(Extracted data entries)
——

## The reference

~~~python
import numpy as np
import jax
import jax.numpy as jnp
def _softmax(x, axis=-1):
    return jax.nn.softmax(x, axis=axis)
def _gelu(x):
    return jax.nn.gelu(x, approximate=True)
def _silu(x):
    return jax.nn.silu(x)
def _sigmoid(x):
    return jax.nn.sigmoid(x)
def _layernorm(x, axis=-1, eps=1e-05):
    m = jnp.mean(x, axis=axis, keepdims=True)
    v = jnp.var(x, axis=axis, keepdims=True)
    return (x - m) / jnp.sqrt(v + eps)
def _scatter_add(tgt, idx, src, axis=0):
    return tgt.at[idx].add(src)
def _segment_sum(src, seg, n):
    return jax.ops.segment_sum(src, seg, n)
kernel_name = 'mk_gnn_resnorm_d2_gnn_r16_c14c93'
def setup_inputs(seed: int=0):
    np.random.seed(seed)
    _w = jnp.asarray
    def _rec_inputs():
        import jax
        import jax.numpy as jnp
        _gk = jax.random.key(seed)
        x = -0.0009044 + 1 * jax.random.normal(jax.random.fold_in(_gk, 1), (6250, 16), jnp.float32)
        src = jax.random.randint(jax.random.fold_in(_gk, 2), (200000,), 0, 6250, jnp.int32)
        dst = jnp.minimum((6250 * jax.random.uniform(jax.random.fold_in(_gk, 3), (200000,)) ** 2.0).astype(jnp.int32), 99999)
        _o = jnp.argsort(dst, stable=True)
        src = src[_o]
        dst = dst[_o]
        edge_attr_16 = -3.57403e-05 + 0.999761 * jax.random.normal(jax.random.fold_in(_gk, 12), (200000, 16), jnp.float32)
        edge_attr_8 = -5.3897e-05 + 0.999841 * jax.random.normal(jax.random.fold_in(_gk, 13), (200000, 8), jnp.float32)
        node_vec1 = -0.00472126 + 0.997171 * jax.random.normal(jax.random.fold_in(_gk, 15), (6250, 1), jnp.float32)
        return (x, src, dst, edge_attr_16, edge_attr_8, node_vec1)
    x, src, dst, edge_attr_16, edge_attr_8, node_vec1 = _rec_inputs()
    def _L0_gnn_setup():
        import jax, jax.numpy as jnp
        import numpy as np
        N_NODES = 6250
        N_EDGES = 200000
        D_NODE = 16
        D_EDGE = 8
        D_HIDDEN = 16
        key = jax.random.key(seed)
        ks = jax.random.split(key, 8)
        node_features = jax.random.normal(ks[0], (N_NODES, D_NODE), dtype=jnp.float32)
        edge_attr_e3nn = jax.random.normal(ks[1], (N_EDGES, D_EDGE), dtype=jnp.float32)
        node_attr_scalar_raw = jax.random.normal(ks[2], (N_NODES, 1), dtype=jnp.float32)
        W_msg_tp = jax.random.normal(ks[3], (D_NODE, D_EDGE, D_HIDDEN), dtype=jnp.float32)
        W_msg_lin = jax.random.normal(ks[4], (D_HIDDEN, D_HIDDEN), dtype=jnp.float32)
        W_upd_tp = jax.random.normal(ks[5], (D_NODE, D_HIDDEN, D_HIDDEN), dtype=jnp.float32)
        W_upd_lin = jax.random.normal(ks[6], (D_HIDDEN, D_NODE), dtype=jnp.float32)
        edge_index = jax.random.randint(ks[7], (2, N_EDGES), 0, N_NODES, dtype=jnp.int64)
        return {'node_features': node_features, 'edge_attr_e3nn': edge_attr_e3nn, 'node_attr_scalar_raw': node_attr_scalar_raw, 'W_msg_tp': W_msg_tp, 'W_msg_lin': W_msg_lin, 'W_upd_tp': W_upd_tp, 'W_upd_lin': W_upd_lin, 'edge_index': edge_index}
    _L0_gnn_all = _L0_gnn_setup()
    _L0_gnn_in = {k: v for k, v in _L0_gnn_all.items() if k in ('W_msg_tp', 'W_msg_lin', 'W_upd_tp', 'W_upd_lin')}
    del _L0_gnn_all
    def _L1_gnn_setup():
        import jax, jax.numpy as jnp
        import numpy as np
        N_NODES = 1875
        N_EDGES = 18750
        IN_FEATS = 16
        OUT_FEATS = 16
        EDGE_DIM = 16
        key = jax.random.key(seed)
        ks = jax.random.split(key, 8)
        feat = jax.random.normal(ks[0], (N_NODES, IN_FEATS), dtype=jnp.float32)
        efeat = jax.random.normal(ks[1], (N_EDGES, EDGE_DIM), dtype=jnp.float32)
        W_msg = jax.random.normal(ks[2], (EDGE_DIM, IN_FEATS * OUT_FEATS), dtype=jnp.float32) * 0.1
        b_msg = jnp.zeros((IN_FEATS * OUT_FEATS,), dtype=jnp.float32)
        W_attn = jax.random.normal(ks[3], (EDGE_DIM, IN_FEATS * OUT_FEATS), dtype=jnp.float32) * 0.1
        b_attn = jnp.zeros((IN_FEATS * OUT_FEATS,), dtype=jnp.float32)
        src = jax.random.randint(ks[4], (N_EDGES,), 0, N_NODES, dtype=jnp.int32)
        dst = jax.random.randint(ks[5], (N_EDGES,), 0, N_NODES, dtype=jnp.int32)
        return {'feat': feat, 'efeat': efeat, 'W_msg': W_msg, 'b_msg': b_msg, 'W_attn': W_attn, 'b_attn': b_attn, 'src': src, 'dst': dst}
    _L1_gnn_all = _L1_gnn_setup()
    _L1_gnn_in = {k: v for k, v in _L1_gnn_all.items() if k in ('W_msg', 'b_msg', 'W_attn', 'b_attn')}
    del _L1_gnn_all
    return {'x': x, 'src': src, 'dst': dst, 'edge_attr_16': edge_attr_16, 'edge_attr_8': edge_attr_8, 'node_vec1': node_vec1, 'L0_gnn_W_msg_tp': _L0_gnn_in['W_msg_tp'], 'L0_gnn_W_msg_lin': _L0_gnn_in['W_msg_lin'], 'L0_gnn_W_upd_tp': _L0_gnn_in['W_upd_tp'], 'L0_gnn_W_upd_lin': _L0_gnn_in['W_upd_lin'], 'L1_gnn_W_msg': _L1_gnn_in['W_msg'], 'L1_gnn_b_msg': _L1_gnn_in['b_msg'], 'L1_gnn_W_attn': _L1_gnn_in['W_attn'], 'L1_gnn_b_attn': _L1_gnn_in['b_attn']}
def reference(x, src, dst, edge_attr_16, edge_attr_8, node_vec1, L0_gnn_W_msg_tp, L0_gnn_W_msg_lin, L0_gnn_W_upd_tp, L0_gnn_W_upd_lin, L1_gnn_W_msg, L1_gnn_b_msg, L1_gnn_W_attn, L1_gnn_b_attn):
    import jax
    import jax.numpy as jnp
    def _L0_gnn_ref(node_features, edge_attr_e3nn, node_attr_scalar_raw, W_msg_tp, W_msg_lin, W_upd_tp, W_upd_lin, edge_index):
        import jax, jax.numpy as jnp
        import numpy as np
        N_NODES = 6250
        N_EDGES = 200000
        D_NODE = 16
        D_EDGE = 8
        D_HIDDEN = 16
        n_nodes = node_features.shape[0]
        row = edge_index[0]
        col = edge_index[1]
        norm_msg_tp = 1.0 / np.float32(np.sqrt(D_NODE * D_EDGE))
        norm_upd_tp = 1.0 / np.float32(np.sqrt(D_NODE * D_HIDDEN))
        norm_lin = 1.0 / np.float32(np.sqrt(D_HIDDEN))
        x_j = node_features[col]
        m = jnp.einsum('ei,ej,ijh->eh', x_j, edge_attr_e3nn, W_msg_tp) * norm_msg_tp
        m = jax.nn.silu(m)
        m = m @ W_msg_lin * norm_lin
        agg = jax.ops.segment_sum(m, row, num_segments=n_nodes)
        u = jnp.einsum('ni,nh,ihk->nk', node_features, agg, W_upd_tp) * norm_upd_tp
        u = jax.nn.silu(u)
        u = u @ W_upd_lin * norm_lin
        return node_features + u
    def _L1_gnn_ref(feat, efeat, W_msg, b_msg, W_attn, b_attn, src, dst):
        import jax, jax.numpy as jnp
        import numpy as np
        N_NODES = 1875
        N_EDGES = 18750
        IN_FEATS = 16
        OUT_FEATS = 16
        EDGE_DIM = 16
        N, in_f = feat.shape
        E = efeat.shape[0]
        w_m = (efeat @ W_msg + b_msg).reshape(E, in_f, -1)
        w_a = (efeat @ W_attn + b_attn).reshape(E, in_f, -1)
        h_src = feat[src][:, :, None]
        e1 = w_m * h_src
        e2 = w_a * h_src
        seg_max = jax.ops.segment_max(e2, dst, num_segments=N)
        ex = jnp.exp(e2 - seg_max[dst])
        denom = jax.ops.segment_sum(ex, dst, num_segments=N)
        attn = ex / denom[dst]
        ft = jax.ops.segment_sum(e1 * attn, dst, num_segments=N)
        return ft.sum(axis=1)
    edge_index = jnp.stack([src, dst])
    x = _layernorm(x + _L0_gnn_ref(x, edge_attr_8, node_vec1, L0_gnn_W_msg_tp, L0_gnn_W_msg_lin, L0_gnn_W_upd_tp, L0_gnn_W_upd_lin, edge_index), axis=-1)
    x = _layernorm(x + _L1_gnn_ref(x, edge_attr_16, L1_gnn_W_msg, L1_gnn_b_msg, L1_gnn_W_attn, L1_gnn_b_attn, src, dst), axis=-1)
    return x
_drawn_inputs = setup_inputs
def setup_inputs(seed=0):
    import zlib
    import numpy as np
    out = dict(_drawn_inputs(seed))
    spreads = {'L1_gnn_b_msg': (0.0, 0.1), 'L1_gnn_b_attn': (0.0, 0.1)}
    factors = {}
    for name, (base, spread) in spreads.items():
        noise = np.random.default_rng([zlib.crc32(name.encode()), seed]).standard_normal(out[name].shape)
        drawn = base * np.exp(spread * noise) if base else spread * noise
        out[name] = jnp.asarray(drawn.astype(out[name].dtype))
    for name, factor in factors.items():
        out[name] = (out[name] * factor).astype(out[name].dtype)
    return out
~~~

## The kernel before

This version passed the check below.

——

REQUIREMENT ▸ What is needed is an exact retyping of every line from the one containing "out[name] = (out[name]" through the final line of the entries, and only those lines.

TASK RESPONSE ▸
        out[name] = (out[name] * factor).astype(out[name].dtype)
    return out
~~~

## The kernel before

This version passed the check below.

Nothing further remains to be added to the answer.